これは、電気自動車普及に向けて、ガソリンスタンドなどの充電インフラ整備を推進することを目的とした取り組みの一環として実施されたものです。
私たちはこれに、『EVコミュニティーに最適な充電インフラ設備の研究開発とEVセンターの運営及び実証実験』というテーマで応募し、採択されました。
この実証実験では、柏崎市内を走っていたEV16台とPHV2台、充電設備5ヵ所、さらに移動充電車(=助っ人EV)2台をネットワーク化し、エネオス松波SS内に設置したEVセンターにおいて一元管理しました。
そして、EVなどの利用履歴や走行データ、充電設備の電力使用量などの情報が携帯回線を通じてEVセンターに収集。このデータから、EV・PHVの普及台数に対し必要なインフラの規模や充電サービスの運営体制などを具体化する試みです。
この実証実験によって、エネオス松波SSは出力50kwの急速充電器を設置し、EVセンターを稼動させることで充電サービスビジネスのイメージをより鮮明なものとすることができました。
急速充電器が
スマートフォンとつながる
私は、ガソリンスタンドを経営していたので、EVの普及と共に、急速充電器などの充電インフラの普及が進むと考えました。

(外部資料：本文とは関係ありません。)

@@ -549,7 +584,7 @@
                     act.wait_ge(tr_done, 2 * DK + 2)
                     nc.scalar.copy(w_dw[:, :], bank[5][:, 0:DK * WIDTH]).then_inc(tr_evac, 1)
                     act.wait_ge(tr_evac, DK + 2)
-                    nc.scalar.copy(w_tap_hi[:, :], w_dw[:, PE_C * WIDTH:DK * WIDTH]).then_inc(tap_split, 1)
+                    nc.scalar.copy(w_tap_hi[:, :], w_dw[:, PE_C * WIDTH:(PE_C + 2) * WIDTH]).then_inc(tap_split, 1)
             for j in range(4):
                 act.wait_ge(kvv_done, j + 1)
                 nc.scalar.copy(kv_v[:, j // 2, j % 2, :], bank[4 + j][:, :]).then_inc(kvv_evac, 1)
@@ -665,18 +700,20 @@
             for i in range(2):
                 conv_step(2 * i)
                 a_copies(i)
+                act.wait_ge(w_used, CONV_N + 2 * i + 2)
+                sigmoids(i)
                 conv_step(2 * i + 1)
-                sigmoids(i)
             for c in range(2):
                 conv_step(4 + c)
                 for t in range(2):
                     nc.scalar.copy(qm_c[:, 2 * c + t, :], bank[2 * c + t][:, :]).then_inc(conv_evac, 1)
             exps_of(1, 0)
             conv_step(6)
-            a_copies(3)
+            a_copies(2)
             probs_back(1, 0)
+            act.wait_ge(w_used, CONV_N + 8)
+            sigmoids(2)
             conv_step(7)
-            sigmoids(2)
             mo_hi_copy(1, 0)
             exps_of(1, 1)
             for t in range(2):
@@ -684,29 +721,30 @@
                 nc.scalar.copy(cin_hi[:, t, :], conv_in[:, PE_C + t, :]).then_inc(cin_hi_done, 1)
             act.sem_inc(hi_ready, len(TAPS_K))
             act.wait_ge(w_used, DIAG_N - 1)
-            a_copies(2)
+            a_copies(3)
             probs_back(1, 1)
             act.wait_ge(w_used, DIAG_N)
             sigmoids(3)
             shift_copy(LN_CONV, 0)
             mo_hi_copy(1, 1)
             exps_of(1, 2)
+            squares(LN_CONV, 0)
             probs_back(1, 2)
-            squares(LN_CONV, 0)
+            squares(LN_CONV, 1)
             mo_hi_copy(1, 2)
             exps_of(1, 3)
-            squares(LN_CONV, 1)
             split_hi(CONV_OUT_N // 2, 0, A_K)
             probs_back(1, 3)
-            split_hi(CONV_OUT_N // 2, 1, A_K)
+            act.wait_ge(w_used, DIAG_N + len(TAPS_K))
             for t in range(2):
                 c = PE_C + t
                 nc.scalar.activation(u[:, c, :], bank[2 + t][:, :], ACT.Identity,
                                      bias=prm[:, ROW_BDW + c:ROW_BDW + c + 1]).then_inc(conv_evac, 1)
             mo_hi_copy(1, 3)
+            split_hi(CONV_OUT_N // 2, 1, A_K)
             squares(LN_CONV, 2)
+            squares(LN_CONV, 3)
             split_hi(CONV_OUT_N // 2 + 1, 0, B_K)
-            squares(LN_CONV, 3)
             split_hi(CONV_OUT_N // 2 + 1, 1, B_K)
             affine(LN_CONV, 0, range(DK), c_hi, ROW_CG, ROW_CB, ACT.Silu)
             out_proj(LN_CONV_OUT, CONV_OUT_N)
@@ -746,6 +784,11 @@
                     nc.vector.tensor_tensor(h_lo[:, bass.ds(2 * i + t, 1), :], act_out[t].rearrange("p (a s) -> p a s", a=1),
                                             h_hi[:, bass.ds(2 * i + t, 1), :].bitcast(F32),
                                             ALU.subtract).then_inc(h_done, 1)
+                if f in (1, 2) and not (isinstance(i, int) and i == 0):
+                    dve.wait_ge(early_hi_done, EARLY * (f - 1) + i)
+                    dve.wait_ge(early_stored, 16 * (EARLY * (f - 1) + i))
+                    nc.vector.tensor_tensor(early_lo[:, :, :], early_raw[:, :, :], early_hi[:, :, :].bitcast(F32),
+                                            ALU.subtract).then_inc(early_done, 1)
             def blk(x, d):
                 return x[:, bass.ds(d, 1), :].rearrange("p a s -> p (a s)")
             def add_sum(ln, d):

そして、いち早く実証実験に手を挙げることで、充電サービスビジネスの感触をつかむことができました。それは、充電サービスをビジネスとして行うには、急速充電器を設置すれば良いというものではないということです。
実証実験の中で分かったことの一つは、「どんなに長くても30分で満充電にしたい」というユーザー心理です。もちろん、もっと短いに越したことはありません。でも、設置した急速充電器は50kwの出力ですから限界があります。まあ、お客さまとしても使い慣れていく中で、「これくらいで充電する」という目安ができます。
さて、「30分で満充電」という心理をビジネスに反映させたとき、「その30分をどう過ごしていただくか」という課題が見えてきます。また、「充電しようと思って急速充電器のある場所に行ったら先客がいて、30分近くも待たないといけない」というような事態への対応をどうしたらよいか、という課題もあります。

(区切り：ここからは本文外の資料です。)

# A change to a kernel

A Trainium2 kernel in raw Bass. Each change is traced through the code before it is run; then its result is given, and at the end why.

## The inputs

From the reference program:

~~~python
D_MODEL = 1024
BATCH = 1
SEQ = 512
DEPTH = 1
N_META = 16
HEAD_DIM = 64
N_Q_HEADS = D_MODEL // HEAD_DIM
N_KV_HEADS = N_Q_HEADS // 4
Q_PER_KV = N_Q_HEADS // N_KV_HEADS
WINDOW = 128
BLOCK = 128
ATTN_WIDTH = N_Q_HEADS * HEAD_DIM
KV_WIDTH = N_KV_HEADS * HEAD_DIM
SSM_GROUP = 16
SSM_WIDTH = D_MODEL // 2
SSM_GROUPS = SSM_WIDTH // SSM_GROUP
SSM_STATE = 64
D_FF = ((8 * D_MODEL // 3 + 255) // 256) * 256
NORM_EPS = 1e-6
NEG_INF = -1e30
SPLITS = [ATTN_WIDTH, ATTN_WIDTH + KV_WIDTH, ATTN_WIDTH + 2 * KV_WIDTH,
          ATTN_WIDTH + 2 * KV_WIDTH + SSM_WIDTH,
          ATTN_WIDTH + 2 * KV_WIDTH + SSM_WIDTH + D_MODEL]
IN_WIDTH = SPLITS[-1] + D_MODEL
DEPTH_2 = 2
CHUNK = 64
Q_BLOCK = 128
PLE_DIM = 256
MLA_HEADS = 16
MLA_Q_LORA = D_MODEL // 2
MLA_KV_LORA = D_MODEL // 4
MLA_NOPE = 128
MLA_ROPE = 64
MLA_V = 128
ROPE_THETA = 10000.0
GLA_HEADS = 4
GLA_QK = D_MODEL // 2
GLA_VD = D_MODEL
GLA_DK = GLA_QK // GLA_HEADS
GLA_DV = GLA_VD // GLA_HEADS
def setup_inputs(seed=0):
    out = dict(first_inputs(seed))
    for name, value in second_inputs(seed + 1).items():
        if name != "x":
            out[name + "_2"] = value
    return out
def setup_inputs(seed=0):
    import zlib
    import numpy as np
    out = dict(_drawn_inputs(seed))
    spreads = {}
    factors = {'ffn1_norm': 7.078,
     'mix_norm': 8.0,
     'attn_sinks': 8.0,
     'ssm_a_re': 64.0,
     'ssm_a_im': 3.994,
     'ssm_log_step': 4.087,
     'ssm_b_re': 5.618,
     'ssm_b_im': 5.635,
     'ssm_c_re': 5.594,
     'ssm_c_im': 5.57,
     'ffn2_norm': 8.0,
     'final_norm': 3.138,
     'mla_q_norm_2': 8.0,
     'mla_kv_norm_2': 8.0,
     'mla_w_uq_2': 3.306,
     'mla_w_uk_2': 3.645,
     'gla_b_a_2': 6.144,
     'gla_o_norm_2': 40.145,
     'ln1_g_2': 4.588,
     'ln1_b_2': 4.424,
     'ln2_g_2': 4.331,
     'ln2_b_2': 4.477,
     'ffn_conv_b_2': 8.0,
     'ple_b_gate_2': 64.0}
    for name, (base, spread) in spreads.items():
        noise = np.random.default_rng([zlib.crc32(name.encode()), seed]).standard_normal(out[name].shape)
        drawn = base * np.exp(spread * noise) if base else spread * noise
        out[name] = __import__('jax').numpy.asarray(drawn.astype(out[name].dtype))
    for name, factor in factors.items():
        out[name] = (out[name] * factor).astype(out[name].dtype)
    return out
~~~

こうした課題への対応策を模索する中で、2010年に私たちは(社)全国石油協会の経営高度化調査・実現化事業に採択され、『SSの付加価値向上サービスの実証事業』を行いました。
これは、急速充電器から無線通信で取得した充電情報などを、インターネットを介してwebサーバに登録し、それに予約システムやお役立ち情報などを組み合わせた情報サービスを、お客さまがパソコンやスマートフォンで利用できるようにしたものです。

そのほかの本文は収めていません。